Vaughn was quick to move to a lighter subject. “Either way, I'm not going to sit here mourning my dear, departed hair. At least the rest of me is still here. That's something to celebrate.”

“You're right.” She loosened her grip on the steering wheel, her face relaxing in a smile. When Gillian smiled,
really
smiled, it was a wonder to behold: Her face lit up like a supernova. “And here we are dashing through the snow in a one-horse open sleigh … oops, make that a Chevrolet.”

“Did you know that in the Netherlands they have a mythical figure called Black Pieter? He's to St. Nicholas what the elves are to Santa,” Vaughn said, hoping to sustain this new, lighter mood. “The Dutch folks parading in the streets in blackface don't seem to realize how politically incorrect it's become.”

“You've witnessed this firsthand, of course,” she commented dryly.

He smiled, recalling the Christmas in Amsterdam, which had come on the heels of a weeklong assignment in the fjords of Greenland, filming a show on extreme skiing for the Discovery channel. It was during the time he and Gillian had been lovers, and he could have flown home to be with her, but instead he'd selfishly opted to spend the holiday hanging out with his fellow crew members, taking in the sights and drinking too much glogg.

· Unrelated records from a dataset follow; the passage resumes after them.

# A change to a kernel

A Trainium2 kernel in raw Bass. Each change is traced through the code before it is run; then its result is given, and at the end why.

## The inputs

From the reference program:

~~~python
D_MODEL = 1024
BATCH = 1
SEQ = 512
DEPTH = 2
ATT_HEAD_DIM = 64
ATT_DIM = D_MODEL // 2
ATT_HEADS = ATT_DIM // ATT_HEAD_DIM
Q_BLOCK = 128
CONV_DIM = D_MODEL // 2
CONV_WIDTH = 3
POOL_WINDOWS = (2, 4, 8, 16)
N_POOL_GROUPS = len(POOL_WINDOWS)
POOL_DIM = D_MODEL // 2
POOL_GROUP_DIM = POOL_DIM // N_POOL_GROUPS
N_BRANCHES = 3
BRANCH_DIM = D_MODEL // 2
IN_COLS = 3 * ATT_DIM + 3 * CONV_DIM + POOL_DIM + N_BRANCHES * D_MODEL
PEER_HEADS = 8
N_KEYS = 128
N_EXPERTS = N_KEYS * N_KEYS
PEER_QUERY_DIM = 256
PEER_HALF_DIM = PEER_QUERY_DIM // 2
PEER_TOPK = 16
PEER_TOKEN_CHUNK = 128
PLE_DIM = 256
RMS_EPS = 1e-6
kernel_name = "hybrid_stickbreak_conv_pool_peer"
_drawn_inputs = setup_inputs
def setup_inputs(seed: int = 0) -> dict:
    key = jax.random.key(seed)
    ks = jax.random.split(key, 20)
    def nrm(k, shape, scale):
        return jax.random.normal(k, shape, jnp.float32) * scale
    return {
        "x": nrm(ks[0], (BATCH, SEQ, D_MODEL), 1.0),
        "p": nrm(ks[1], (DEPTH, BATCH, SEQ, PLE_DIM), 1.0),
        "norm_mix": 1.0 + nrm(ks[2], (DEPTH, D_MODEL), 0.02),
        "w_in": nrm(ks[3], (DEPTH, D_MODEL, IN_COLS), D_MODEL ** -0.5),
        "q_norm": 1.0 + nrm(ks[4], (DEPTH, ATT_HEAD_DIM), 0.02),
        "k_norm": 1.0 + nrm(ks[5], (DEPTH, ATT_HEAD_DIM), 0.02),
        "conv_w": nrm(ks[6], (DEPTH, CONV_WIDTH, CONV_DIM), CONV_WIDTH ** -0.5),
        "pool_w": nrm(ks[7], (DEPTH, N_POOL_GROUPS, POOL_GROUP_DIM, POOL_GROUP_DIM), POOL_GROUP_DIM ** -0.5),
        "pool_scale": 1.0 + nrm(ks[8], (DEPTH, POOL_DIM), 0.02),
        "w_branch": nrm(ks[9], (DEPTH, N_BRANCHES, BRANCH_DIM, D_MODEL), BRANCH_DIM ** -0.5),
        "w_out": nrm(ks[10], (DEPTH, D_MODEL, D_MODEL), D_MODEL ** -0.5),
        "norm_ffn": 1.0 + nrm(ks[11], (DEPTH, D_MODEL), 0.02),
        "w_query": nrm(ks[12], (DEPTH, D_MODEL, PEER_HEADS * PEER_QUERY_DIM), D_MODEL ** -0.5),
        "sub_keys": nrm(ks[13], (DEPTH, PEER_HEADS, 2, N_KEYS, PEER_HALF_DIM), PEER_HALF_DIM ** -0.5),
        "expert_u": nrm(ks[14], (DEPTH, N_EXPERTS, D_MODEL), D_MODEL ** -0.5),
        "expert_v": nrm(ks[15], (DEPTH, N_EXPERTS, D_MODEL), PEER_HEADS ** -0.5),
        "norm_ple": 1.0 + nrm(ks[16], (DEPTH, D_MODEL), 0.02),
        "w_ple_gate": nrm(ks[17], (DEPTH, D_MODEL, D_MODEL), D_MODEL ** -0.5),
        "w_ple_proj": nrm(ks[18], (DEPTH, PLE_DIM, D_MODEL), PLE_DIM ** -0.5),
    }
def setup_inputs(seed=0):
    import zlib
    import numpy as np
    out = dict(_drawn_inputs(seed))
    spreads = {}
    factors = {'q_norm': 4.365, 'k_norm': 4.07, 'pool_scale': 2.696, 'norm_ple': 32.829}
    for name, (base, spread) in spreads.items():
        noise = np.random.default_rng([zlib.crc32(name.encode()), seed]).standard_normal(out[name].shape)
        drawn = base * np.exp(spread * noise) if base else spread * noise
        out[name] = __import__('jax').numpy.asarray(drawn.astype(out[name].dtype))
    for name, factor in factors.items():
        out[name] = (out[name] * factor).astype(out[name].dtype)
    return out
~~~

Now, feeling a stab of guilt, he reached over to pluck one of Gillian's hands from the wheel and cover it with his.

“Thanks, Gil,” he said softly.

“For what?” she asked him somewhat warily.

“For everything. And for coming with me today.”

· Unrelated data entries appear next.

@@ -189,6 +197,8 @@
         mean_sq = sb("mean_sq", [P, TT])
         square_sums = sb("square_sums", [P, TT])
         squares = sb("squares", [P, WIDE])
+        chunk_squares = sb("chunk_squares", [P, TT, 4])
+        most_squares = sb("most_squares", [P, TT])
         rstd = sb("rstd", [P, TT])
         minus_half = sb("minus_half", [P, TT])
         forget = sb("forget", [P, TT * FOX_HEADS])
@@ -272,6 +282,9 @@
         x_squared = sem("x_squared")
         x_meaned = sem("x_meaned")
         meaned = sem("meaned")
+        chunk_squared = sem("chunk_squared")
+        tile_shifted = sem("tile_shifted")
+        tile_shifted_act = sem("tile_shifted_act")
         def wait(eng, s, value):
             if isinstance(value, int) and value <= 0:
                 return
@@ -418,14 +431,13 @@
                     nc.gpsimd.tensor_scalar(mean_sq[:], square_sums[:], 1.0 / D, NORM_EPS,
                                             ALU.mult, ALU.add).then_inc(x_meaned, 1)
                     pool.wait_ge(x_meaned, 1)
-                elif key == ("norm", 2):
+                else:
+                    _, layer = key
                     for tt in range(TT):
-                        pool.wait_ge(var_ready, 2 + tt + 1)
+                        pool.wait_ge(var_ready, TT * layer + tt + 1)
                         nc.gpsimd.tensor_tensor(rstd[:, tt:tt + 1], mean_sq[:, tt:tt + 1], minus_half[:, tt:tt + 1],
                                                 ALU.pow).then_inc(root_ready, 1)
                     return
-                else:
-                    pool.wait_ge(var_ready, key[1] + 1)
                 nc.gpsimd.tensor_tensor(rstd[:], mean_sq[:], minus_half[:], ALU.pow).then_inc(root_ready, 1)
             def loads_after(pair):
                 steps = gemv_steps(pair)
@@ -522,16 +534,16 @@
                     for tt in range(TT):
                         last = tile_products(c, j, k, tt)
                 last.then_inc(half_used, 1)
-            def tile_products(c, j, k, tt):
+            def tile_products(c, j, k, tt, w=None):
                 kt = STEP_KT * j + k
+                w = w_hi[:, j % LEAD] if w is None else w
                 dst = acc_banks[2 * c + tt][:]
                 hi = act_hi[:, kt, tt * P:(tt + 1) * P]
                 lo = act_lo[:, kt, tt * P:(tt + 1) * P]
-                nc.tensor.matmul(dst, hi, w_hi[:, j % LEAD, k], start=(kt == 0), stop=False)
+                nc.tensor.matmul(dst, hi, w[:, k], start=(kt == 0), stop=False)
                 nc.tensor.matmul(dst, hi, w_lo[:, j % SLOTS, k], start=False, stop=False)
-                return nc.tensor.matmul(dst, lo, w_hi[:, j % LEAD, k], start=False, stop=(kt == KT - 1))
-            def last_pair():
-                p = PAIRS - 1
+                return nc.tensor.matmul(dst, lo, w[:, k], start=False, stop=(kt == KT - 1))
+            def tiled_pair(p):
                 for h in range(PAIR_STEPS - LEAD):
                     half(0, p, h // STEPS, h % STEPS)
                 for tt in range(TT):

This time her smile was more cautious, as if she suspected he was only softening her up before some sort of blow. “You're welcome. Anyway, it's not like I was planning on flying home for Christmas.” Gillian's family all lived in Duluth, where she'd grown up, and she had about as much in common with them, she'd once told him, as a diehard agnostic with a Baptist preacher. “Besides, I like your sister.”

“She likes you, too.”

“It must be hard for her. This being her first Christmas without her husband,” Gillian reflected aloud after a moment of silence.

“I'm sure it is.” Vaughn sighed, thinking about his late brother-in-law. He'd liked Gordon, though he hadn't spent enough time around him to get to know him all that well. And although he'd lost all respect for Gordon over the Vertex scandal, he was still sorry for the way things had ended. Mostly because of the devastating effect it had had on his sister and nephew. “Thank God for Neal,” he said. “I don't know what she'd do without him.”

“In that case, let's hope he doesn't follow in your footsteps. Lila would never forgive you,” Gillian said.

Vaughn laughed. “Knowing her, she'd probably spare me the agony of a slow death.”